I've been a fan of "search" not categorise for bugs for this reason. People are more likely to blog about, or tweet about a bug than put it into a bug tracker.
The role of an issue gardener is a really useful one too. A person whose job it is to go into issues, and make them useful for developers. To communicate with all sides, and enhance the process for everyone.
A great example of this is when @pyalot tested out various webgl implementations on different browsers. Then he went to all the bug trackers, and made notes. Then linked to various specifications, and pointed to test cases.
This one guy through this has done a massive service to WebGL and the web. I've seen too often various bugs and issues go through 2-3 browser iterations because that's how long it takes for people to seriously test out features and report bugs.
The collaboration going on now because of open bug trackers in web browsers is amazing.
> The reporter didn't provide enough detail to begin with, and was rude as well.
drepper's skill is in goading that response out of people, sometimes unconsciously, sometimes consciously. Take note of where the rudeness began before spending 143 words apologizing for and defending him.
I struggle to think what additional information could be included in this bug report, as you request, since:
f(x) -> y /* erroneous */
f(x) -> z /* correct */
...is about the most perfectly-written bug you can ask for and was enough context for drepper to understand.
I don't apologise for him, or defend him. However, I do have some insight into what may have caused this unsettling behaviour.
The bug report does not follow the projects standard for reporting bugs.
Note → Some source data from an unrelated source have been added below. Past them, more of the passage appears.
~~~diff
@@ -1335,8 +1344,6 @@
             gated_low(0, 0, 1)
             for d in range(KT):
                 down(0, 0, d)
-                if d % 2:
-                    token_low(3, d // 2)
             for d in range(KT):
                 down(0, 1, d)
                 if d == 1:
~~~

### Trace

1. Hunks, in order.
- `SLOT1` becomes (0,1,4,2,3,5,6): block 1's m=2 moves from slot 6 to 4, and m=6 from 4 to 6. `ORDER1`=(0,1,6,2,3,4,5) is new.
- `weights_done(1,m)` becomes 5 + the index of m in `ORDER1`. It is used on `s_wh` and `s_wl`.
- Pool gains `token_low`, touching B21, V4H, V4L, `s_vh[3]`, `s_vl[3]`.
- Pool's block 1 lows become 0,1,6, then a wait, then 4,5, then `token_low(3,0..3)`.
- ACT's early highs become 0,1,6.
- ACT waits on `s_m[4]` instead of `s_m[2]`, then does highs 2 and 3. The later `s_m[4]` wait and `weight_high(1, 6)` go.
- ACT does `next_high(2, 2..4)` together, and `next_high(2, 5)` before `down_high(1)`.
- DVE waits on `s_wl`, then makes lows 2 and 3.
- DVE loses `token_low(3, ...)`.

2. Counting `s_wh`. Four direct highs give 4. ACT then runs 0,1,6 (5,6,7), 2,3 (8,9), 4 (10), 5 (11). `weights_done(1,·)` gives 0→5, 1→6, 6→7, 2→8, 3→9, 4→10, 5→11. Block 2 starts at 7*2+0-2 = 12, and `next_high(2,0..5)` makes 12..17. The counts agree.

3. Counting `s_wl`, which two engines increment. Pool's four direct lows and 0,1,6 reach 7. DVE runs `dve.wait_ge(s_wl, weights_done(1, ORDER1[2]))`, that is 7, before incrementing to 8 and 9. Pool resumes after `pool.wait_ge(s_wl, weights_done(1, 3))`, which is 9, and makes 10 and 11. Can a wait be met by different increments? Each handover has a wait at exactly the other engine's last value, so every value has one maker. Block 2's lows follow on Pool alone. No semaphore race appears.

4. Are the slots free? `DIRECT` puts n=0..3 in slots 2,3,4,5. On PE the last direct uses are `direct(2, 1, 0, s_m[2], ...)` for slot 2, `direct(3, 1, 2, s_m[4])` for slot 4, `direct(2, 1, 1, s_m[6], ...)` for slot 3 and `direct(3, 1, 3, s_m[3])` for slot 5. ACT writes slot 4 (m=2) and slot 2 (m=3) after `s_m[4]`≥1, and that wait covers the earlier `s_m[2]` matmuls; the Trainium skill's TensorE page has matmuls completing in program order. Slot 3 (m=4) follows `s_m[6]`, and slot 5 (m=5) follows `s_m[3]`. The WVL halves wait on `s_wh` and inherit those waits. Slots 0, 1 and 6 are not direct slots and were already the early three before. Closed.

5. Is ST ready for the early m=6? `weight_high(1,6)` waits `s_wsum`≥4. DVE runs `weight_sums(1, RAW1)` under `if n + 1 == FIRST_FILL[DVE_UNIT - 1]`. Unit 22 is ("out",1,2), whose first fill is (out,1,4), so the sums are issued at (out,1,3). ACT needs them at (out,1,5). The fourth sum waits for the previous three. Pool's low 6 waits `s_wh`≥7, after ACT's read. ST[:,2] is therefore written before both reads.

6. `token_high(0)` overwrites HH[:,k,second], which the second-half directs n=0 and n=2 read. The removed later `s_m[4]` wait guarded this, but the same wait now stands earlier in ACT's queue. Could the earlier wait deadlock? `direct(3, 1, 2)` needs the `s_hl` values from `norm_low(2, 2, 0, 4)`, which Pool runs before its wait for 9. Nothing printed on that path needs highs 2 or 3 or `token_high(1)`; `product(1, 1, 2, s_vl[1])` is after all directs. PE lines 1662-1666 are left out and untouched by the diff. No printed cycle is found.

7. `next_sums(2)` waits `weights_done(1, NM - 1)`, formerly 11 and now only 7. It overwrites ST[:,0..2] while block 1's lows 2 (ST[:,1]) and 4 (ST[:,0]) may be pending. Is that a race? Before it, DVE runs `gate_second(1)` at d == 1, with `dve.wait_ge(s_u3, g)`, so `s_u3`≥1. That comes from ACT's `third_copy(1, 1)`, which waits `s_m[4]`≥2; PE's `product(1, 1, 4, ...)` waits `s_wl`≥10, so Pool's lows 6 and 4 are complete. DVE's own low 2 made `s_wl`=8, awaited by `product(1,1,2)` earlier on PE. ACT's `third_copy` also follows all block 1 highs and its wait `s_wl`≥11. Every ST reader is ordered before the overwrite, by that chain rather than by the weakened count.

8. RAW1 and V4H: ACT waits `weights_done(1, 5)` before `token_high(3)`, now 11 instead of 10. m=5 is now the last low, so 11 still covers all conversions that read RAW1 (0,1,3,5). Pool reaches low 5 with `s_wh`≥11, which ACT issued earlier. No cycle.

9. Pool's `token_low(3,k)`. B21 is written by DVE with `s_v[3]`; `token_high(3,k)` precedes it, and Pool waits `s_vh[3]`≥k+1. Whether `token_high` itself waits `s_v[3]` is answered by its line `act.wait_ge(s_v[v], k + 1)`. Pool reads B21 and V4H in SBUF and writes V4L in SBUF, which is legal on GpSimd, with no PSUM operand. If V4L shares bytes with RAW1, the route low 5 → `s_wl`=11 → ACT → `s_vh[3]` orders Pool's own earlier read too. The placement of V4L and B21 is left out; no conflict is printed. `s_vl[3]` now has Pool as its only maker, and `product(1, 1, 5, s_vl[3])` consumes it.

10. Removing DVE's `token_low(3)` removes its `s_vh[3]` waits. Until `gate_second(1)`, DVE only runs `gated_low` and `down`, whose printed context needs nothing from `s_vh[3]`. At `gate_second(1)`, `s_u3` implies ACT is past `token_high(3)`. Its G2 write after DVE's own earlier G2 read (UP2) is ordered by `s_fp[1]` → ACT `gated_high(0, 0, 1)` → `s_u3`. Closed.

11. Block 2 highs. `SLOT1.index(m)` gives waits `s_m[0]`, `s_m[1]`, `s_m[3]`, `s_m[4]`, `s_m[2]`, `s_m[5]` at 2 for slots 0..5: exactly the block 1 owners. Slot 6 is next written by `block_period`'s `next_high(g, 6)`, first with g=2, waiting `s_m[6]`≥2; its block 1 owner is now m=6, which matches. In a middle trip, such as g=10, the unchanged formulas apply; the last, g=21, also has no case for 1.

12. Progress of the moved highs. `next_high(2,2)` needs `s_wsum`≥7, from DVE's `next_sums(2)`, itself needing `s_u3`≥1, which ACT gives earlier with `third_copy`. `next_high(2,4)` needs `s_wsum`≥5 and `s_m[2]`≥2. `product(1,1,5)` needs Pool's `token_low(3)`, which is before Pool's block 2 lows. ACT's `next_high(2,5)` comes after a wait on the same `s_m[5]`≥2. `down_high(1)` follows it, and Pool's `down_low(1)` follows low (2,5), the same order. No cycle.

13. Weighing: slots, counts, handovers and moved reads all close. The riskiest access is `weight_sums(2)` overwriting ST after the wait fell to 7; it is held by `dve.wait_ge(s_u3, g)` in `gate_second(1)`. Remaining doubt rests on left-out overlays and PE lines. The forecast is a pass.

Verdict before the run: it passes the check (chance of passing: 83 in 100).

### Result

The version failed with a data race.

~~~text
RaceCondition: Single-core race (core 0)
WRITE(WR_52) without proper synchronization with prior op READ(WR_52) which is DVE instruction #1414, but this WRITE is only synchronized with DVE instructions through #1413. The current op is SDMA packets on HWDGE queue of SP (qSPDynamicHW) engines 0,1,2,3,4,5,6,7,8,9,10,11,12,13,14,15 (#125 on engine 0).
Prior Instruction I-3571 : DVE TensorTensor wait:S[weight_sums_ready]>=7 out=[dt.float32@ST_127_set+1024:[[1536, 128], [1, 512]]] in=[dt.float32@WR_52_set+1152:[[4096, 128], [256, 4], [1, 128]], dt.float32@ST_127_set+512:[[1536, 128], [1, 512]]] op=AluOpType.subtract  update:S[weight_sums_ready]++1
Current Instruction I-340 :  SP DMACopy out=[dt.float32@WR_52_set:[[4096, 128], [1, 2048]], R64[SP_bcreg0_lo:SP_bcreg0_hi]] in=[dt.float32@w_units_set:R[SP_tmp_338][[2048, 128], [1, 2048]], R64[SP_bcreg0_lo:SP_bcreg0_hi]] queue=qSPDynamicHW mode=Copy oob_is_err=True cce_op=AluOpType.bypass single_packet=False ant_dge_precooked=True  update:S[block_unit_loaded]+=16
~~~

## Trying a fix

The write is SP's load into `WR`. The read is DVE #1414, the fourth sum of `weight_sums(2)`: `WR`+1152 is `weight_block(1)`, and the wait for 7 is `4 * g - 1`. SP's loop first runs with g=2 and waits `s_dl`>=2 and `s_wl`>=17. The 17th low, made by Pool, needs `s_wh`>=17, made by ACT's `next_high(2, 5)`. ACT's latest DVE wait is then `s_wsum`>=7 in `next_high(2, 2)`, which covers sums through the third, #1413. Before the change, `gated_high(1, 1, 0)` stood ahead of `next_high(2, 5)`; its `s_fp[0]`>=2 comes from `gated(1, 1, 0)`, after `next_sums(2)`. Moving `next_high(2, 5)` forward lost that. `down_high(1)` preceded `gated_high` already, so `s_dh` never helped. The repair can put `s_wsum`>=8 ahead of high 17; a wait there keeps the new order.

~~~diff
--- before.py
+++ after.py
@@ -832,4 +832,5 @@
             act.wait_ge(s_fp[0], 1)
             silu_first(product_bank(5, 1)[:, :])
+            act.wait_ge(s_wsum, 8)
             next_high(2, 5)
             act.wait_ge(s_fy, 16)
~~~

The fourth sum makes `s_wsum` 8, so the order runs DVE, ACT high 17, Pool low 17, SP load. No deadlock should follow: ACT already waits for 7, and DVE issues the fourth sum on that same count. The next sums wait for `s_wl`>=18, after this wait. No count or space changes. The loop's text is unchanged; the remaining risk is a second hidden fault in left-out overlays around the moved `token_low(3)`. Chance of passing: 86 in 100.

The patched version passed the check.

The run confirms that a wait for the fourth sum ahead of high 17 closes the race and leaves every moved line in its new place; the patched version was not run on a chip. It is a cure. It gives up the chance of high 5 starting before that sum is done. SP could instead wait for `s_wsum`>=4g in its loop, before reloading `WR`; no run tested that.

The main problem is that it does not link to the specification, and explain why it is not up to spec. This is required by the glibc bug reporting standards.
Later the reporter checks the scanf function against another implementation, as is asked for by the glibc documentation. Later the reporter also explains why it is wrong against the specification. If the reporter had read the guidelines initially and done these things, that would have been an acceptable bug report. To not do so is wasting the maintainers time. It is rude if the reporter knew about the bug reporting guidelines, and decided to waste the maintainers time anyway.
In this particular case, I think the reporter and the maintainer could have done a better job.
You don't need the spec to see that "0xz" doesn't match "%x%c". The man page for scanf is sufficient, as is having read K&R. This is extremely basic C standard library stuff; it's not an odd corner case.
Sure. A good maintainer would see that, and perhaps ask politely for the missing required information.
That's the main job of a good open source maintainer really. Asking for people to provide more information, test cases, and documentation.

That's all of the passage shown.